Bold is the word in color.
So often people ask me about color. As if, deciding on color combinations, is the most difficult decision to make. Here's a few answers on color:
One, look around in nature.
Two, what catches your eye?
Three, use a color chart.
Take this picture that caught my eye. I snapped this shot because I like the faded color. Although these balls are not from nature, they have been 'affected' by the natural elements. To my way of seeing things, this makes them better and the color more interesting.
If you have a color and like it, but want to add other colors, even for slight accents; what methods work?
Look at the way a flower lands in a patch of grass, or the various colors on a ripening peach. Use the odd colors even if they are strange to you. I call them the 'muddy colors'. Use them together, as pillow colors on a sofa.
Or draw yourself the color chart. Remember the primary and secondary colors? If you map out the triangle with the three primaries; red, blue and yellow, and then add an overlapping triangle with the secondary colors; purple, green and orange; you can use the opposite color across from your original color, as an accent color.

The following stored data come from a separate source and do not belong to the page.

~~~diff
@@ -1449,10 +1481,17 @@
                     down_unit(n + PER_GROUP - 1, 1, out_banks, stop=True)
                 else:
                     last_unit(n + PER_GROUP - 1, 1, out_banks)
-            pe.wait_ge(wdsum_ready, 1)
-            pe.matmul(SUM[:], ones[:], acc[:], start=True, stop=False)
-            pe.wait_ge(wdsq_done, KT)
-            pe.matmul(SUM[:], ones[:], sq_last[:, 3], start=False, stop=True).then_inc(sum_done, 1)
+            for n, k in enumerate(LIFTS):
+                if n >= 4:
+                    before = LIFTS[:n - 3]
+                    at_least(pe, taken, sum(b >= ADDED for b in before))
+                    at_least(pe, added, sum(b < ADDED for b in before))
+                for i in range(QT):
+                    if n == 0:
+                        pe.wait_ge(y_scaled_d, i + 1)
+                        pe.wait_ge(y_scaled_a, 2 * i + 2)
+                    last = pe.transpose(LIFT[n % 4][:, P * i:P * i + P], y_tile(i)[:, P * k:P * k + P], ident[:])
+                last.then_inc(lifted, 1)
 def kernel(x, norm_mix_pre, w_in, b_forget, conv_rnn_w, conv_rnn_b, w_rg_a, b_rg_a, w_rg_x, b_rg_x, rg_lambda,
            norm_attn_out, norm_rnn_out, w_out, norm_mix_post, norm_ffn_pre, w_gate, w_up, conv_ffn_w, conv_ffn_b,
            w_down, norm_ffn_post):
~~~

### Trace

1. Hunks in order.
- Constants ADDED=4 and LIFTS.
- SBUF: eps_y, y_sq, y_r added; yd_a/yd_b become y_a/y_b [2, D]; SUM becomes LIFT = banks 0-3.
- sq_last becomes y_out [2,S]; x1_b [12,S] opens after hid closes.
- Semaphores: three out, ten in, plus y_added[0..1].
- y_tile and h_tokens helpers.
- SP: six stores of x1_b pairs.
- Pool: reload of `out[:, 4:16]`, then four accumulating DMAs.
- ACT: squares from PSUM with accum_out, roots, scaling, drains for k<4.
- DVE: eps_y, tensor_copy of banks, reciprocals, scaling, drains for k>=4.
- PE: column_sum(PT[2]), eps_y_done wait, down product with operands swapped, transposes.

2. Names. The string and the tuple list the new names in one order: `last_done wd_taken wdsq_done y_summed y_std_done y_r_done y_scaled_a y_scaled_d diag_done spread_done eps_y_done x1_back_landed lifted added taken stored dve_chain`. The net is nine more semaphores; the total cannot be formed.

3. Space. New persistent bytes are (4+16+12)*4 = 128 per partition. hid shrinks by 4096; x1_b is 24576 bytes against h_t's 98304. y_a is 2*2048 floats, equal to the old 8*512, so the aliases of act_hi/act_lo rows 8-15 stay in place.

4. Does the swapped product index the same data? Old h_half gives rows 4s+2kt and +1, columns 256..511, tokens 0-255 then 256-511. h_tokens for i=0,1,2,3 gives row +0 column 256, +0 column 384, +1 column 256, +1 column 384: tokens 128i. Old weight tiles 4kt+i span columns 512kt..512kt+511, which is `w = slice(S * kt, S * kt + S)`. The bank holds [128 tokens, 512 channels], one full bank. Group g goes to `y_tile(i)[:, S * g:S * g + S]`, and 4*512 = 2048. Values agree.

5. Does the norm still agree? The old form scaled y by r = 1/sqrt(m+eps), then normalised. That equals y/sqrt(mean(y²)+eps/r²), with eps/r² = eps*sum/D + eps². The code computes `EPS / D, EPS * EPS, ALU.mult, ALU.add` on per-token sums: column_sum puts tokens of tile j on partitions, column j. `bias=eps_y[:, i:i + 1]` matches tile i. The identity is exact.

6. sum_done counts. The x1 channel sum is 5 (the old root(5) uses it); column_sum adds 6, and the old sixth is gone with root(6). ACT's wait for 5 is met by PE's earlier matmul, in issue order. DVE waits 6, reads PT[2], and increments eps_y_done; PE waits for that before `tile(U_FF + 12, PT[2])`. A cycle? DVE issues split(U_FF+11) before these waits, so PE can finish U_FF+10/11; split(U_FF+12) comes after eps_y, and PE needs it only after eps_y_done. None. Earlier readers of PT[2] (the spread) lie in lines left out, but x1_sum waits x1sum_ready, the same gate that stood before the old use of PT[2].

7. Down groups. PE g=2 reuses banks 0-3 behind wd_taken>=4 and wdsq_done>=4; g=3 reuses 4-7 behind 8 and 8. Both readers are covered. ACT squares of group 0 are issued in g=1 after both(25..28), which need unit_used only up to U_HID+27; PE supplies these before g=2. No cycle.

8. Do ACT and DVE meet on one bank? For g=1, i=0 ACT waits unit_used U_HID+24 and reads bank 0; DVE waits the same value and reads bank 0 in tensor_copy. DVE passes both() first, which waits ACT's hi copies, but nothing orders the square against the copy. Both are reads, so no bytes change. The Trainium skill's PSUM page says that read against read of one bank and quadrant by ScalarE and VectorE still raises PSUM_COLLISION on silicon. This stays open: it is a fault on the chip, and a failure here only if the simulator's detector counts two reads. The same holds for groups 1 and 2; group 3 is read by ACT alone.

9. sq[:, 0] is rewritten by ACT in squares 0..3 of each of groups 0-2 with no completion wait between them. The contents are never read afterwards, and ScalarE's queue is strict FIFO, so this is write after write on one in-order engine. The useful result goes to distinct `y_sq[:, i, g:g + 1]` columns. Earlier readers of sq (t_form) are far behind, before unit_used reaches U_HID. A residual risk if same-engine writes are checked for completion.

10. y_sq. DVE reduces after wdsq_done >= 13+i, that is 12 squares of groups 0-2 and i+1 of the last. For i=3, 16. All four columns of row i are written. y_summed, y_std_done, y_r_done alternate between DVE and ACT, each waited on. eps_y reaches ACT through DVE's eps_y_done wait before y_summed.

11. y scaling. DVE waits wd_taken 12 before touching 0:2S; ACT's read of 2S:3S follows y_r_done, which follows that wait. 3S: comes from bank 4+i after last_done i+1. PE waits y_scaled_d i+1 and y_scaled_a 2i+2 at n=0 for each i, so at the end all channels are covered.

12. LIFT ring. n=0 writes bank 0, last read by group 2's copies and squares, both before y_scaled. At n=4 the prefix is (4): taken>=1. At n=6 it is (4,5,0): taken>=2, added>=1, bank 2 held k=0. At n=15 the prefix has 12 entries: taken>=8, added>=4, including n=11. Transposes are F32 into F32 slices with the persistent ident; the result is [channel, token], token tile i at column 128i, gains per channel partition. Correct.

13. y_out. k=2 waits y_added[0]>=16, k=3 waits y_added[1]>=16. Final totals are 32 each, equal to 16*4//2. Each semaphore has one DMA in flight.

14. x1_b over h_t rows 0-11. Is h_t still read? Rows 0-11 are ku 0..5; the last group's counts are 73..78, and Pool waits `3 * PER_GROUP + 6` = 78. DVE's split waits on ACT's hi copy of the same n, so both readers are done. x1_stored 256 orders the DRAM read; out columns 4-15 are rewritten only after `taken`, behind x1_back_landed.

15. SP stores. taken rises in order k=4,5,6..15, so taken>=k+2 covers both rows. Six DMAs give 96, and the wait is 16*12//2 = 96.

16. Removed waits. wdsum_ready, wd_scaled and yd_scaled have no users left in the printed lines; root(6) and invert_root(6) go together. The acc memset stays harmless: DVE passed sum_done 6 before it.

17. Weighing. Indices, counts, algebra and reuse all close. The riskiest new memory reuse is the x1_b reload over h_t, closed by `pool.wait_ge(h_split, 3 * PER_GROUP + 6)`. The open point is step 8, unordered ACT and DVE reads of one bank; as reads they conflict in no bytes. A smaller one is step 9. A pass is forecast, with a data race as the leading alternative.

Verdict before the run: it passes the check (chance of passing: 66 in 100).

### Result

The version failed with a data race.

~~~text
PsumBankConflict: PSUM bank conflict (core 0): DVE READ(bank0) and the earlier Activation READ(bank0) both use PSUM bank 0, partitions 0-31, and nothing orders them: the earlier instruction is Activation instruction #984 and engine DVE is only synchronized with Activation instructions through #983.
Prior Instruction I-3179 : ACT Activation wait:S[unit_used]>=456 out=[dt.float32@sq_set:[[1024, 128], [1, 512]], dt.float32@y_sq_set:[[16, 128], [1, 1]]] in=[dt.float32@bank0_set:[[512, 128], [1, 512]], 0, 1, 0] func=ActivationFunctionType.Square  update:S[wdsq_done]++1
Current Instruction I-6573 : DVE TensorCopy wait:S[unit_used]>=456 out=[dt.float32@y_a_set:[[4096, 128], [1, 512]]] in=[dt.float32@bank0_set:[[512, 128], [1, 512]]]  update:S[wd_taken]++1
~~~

If your color is a pastel, then know its saturated form. Cotton candy pink may be a pastel of cherry red. But know this color. Then draw a line across the chart. The opposite of a purple-red, is a yellow-green. If you use a pastel in one of these colors, you might want to try a concentrated form of its opposite. Deep chatruese green is great with pale buff pink. Have fun, whatever you do. Be bold!
I learned something about customer appeal, from being in the business of bright colored furniture, where we often took bold steps in using color of paint and upholstery fabrics. Our shop employees would often remark....."Wow, who's going to make that bright piece work in an interior?" It never mattered. People would buy something because they liked it, and often because it was something they wouldn't have done themselves.
Again, be bold. The key word for color. If you aren't a bit daring, even with a multitude of neutrals...stand back and ask yourself: Can't I be a bit more bold?